⑤曜日や日付だけでなく、月や季節さえも間違える症状がでること

などに特徴があるそうです。

残念ながら認知症を治したり進行を止める治療方法はまだ開発されていないそうですが、進行を遅くする治療法はあるそうです。

そして認知症には

①アルツハイマー型認知症

②レビー小体型認知症

③前頭側頭型認知症

④脳血管性認知症

と種類があり、アルツハイマー型認知症が50%を占めるそうです。

これらの専門的な基礎知識を専門家から教授して貰いながら、患者さんのMRI画像やCT画像を見せて貰ったときは、脳細胞が死んでが萎縮している状態がよく理解できました。特に、直近のことを記憶する海馬という脳の部分が委縮してほとんど無くなっているMRI画像が印象的でした。だから「認知症の人ができないこと、理解できないこと等を、本人に理解させ、やらせようと思っても、本人にはその為に必要な脳細胞が無い状態なのだから、無理なものは無理です」と専門家が教えてくれたことは大いに参考になりました。

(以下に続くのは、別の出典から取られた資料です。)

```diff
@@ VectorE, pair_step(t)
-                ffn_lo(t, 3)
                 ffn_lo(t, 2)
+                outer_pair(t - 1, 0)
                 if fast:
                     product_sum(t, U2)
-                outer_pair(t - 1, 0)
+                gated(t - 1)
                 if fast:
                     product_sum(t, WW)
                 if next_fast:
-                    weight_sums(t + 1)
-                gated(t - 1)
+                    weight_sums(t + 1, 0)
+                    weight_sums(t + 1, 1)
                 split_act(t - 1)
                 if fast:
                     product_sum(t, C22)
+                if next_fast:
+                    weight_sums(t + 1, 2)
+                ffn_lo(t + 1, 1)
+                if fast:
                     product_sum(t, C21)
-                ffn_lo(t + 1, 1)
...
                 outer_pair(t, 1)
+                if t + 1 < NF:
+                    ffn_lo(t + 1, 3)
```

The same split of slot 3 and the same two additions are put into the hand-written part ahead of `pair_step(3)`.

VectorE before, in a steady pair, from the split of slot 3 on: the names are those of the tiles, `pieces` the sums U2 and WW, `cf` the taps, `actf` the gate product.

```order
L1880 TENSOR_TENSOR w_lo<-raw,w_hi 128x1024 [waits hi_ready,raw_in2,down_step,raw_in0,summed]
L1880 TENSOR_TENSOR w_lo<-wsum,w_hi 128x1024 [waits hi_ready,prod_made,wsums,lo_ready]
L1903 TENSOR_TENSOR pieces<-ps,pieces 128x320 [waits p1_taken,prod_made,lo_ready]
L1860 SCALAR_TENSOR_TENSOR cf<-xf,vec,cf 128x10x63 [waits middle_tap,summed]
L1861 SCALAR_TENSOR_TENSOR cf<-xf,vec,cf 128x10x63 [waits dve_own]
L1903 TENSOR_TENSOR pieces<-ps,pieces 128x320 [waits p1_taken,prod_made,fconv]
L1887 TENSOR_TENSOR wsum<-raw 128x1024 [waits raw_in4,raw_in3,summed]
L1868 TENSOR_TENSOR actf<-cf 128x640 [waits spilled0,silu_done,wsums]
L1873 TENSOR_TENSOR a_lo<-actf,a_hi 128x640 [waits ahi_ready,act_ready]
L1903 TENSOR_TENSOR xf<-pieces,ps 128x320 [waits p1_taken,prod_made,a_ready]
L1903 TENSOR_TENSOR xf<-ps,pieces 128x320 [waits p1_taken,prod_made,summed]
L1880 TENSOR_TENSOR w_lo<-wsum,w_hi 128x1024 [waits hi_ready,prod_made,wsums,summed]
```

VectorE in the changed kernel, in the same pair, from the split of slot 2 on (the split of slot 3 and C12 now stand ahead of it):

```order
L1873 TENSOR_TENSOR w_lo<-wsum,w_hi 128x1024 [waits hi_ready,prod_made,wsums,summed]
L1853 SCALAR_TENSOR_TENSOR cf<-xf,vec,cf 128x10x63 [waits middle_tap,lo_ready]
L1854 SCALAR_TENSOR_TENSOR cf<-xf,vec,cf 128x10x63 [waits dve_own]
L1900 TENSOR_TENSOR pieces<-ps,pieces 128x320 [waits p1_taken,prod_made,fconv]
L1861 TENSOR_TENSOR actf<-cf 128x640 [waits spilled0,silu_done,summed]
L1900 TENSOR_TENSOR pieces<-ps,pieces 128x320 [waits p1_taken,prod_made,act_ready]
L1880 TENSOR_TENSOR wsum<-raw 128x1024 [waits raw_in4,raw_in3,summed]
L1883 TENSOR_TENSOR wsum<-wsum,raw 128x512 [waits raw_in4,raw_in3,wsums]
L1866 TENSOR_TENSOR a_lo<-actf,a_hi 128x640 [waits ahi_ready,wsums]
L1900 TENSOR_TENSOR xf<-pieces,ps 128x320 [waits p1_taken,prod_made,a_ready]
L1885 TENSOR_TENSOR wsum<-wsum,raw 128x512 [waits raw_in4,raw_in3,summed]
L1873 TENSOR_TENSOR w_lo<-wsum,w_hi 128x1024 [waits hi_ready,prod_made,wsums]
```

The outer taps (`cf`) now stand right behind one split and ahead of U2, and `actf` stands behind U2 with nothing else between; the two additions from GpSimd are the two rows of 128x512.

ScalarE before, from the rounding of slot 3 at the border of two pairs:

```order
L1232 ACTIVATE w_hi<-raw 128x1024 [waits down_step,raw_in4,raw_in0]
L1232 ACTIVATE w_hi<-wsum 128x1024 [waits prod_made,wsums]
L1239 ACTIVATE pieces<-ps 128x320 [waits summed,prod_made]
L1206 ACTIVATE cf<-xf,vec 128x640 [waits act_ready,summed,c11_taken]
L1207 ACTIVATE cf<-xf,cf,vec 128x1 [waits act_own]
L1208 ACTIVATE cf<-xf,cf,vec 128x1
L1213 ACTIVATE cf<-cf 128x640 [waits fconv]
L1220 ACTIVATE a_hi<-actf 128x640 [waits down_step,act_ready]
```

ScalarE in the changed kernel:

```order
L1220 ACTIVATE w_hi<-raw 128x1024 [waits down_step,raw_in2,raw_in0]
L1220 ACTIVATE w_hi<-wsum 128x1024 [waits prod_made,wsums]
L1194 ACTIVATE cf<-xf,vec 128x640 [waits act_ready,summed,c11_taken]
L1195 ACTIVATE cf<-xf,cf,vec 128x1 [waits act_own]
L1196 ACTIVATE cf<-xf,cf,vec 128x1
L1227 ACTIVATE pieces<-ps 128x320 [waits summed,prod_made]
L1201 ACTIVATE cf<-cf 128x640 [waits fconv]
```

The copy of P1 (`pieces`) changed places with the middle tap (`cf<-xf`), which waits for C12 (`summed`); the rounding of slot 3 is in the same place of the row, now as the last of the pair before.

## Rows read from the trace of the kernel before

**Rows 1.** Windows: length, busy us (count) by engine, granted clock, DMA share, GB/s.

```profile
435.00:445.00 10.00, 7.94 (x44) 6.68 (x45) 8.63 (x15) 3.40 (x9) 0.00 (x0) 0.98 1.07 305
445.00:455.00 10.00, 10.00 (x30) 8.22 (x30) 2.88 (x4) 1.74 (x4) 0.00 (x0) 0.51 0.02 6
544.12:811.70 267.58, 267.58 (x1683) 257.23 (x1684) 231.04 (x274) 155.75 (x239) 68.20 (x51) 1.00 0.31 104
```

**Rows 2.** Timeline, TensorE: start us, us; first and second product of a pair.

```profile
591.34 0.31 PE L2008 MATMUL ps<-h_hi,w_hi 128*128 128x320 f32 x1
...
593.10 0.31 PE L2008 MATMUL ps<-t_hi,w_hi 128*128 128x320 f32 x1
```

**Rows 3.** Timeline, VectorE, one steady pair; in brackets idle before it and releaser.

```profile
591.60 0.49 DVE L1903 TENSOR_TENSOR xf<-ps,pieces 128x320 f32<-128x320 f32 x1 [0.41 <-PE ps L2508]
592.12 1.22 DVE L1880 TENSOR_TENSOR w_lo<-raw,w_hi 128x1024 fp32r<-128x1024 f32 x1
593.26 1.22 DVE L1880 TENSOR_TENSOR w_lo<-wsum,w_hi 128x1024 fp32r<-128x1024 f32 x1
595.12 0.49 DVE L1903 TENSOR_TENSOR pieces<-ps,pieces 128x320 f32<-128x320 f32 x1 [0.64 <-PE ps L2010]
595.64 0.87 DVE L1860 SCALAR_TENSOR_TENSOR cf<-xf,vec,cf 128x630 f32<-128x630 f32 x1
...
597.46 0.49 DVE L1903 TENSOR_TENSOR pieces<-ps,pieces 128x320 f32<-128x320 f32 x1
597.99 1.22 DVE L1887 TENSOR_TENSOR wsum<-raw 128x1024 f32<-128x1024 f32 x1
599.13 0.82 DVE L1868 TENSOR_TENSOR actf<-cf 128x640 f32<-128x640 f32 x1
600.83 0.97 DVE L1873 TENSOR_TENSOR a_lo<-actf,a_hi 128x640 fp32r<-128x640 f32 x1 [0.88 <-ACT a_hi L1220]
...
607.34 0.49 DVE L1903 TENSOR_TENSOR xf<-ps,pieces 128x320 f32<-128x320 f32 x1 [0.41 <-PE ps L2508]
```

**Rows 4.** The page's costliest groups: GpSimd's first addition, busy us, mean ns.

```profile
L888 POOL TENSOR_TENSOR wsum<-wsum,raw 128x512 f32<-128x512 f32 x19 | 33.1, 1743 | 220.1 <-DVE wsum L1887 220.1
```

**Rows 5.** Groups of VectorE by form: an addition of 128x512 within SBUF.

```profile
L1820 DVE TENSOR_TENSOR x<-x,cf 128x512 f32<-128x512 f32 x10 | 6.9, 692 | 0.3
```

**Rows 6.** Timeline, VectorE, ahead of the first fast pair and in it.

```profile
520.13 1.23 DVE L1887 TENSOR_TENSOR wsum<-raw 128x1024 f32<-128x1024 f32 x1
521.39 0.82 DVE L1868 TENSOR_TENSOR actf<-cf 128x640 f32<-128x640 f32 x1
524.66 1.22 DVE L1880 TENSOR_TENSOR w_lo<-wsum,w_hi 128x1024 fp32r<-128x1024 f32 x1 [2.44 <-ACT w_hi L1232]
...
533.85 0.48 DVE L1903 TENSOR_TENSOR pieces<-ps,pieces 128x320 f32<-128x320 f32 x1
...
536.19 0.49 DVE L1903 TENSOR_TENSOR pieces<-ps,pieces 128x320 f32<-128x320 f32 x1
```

また更に、アルツハイマー型認知症の場合、①発症前期、②初期、③中期、④末期と症状によって分けられ(但し、症状は個人差があるので判定が難しい)、個人差はあるものの平均すると①発症前期から約12年前後で死亡すると専門家が教授してくれたことは私の認識を改めることになりました。私は今まで認知症と死亡時期とは余り関係が無いことと理解していましたが、よく冷静に考えれば、認知症は脳細胞が死に脳が委縮していく訳ですから、いずれは認知症が原因で死亡することになるのは当たり前の話しだと思います。ただし、この専門家が言うには『日本では認知症と認定されて5~6年で死亡するケースが多いので、認知症と気づく時期が遅いのではないか?」と警告していたことが耳に残りました。

会社では躁鬱症の従業員が増え、また社会的には高齢者が増えている昨今の状況なので、今回の研修会は大いに参考になりました。